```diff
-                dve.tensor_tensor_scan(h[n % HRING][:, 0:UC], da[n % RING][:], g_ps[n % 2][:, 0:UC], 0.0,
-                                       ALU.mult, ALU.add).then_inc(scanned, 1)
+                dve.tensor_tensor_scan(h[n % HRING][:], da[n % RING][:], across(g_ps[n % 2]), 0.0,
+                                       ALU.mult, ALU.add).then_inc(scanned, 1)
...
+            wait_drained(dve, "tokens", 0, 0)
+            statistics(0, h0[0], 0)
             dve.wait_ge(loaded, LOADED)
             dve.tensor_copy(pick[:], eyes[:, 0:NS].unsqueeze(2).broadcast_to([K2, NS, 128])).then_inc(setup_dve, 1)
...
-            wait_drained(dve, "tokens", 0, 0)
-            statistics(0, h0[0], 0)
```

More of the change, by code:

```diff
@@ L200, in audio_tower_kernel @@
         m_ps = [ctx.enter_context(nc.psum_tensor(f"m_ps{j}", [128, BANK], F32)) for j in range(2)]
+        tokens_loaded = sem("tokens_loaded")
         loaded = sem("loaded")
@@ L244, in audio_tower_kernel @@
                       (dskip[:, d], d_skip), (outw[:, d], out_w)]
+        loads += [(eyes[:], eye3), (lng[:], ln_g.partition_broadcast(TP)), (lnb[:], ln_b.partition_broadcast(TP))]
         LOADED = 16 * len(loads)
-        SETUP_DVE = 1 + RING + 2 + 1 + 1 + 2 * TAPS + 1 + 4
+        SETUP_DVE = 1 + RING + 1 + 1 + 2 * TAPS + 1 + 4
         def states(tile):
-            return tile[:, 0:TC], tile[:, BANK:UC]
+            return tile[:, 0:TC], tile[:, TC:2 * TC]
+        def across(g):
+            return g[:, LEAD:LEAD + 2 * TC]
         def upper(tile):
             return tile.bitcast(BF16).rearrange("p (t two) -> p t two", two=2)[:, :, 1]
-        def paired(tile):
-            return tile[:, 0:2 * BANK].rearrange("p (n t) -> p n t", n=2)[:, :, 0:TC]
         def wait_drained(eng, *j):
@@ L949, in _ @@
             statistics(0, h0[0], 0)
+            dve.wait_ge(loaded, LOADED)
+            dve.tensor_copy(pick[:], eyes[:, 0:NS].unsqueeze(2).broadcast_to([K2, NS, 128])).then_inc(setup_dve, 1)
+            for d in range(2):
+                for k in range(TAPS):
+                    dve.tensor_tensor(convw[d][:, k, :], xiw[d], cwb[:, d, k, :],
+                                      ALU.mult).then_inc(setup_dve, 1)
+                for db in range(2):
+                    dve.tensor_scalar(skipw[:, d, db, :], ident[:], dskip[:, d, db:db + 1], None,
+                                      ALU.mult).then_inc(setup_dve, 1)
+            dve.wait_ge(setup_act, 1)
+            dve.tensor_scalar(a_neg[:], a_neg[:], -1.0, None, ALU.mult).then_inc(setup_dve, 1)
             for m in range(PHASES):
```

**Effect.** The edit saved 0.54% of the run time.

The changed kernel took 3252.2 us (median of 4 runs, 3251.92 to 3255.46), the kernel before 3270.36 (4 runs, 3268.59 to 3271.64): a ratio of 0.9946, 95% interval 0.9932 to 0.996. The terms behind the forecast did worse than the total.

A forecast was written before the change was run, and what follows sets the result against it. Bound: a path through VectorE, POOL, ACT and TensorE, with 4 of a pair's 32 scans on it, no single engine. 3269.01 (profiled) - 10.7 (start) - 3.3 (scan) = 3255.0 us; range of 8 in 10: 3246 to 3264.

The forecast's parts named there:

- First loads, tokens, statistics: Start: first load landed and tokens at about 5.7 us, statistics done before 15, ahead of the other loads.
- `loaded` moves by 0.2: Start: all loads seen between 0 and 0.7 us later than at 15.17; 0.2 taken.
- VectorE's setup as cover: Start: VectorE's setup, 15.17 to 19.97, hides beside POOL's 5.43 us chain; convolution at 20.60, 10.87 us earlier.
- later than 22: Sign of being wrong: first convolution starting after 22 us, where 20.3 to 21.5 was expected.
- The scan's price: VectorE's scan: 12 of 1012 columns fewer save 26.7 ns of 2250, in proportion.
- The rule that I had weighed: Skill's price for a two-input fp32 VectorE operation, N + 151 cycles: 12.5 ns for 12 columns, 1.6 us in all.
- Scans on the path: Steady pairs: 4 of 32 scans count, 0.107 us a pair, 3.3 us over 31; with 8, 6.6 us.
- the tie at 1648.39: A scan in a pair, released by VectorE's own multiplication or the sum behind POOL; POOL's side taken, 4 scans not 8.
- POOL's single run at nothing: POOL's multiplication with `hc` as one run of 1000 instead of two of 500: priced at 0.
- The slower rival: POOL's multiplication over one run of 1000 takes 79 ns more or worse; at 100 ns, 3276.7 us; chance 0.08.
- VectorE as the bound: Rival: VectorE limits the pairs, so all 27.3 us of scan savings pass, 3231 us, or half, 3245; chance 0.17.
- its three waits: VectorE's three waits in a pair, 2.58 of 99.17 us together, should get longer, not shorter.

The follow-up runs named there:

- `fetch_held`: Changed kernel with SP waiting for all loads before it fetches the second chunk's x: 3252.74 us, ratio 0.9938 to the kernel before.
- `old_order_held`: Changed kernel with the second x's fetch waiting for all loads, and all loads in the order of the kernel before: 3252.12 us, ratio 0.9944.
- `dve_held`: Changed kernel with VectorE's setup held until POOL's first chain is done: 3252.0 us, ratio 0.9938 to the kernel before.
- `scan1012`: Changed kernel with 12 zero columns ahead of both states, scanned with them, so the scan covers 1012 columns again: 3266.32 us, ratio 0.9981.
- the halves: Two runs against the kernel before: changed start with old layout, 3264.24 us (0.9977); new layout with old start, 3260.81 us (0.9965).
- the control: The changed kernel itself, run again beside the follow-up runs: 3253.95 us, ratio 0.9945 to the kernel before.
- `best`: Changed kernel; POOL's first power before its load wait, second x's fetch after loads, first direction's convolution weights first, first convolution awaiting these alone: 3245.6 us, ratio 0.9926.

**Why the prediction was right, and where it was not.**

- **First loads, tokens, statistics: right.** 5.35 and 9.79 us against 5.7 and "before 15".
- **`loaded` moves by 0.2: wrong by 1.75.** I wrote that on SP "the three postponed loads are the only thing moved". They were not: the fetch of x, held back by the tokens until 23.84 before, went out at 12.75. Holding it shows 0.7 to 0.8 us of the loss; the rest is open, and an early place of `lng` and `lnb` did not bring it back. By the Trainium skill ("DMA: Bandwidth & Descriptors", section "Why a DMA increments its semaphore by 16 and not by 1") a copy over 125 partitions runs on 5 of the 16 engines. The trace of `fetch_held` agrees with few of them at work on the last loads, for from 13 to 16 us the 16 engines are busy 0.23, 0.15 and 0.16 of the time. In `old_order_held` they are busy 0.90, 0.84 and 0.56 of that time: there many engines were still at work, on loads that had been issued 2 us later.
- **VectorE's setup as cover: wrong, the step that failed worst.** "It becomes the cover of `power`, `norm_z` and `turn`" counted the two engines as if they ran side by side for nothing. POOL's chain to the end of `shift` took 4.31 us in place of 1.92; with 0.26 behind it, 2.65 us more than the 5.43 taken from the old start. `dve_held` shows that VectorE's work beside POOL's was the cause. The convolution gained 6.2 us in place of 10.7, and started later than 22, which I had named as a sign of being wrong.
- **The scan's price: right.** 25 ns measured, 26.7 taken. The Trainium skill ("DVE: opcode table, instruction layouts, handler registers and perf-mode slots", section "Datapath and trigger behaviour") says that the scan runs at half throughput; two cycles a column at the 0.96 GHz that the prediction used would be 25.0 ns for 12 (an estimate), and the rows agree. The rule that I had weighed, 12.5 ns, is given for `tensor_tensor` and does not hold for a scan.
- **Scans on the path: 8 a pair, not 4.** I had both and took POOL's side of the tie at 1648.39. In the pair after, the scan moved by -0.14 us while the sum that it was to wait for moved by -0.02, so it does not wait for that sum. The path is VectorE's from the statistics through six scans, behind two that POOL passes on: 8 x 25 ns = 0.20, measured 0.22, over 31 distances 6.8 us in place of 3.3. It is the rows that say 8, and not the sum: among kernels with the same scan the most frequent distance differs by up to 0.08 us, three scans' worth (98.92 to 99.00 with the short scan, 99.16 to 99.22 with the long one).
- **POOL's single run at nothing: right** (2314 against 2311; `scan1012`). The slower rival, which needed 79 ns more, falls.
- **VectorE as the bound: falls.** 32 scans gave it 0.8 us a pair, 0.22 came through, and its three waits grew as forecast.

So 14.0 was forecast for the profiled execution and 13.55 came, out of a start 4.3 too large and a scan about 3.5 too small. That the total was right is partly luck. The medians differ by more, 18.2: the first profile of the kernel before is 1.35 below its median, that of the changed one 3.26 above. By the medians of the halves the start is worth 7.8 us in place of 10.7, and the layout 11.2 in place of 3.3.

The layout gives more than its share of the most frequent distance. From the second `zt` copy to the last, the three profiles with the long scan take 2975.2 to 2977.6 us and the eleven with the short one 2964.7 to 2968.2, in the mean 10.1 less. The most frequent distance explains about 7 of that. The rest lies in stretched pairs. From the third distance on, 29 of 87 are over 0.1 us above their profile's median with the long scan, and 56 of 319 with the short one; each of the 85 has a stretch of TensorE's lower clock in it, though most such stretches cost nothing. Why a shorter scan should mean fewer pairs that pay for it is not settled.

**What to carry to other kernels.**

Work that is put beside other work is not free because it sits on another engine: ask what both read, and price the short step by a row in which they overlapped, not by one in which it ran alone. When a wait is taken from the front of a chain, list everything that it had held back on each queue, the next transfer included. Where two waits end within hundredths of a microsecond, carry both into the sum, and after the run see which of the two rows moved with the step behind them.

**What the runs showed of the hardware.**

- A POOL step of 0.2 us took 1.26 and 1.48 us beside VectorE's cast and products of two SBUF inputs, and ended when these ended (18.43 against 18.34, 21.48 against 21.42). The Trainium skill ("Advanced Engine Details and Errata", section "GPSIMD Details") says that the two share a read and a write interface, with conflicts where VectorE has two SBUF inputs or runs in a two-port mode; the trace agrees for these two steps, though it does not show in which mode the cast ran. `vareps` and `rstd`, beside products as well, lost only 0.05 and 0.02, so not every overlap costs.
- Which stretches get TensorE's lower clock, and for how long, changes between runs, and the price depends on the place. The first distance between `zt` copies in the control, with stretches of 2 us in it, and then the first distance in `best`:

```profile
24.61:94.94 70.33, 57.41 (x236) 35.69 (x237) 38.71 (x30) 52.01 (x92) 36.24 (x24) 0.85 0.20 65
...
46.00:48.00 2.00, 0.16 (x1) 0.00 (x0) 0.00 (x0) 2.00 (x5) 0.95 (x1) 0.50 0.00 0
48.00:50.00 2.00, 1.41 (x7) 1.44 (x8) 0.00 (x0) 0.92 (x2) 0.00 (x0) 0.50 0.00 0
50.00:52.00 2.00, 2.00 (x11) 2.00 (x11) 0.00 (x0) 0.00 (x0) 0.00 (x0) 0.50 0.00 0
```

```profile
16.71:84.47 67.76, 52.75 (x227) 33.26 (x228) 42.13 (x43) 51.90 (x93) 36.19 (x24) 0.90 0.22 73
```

> [AIM OF THE TASK]:
Would you please repeat, exactly as written, the lines from the one containing "- Which stretches" through the end of the listing above, including both, and only those?

> [EXERCISE SOLUTION]:
- Which stretches get TensorE's lower clock, and for how long, changes between runs, and the price depends on the place. The first distance between `zt` copies in the control, with stretches of 2 us in it, and then the first distance in `best`:

```profile
24.61:94.94 70.33, 57.41 (x236) 35.69 (x237) 38.71 (x30) 52.01 (x92) 36.24 (x24) 0.85 0.20 65
...
46.00:48.00 2.00, 0.16 (x1) 0.00 (x0) 0.00 (x0) 2.00 (x5) 0.95 (x1) 0.50 0.00 0
48.00:50.00 2.00, 1.41 (x7) 1.44 (x8) 0.00 (x0) 0.92 (x2) 0.00 (x0) 0.50 0.00 0
50.00:52.00 2.00, 2.00 (x11) 2.00 (x11) 0.00 (x0) 0.00 (x0) 0.00 (x0) 0.50 0.00 0
```

```profile
16.71:84.47 67.76, 52.75 (x227) 33.26 (x228) 42.13 (x43) 51.90 (x93) 36.19 (x24) 0.90 0.22 73
```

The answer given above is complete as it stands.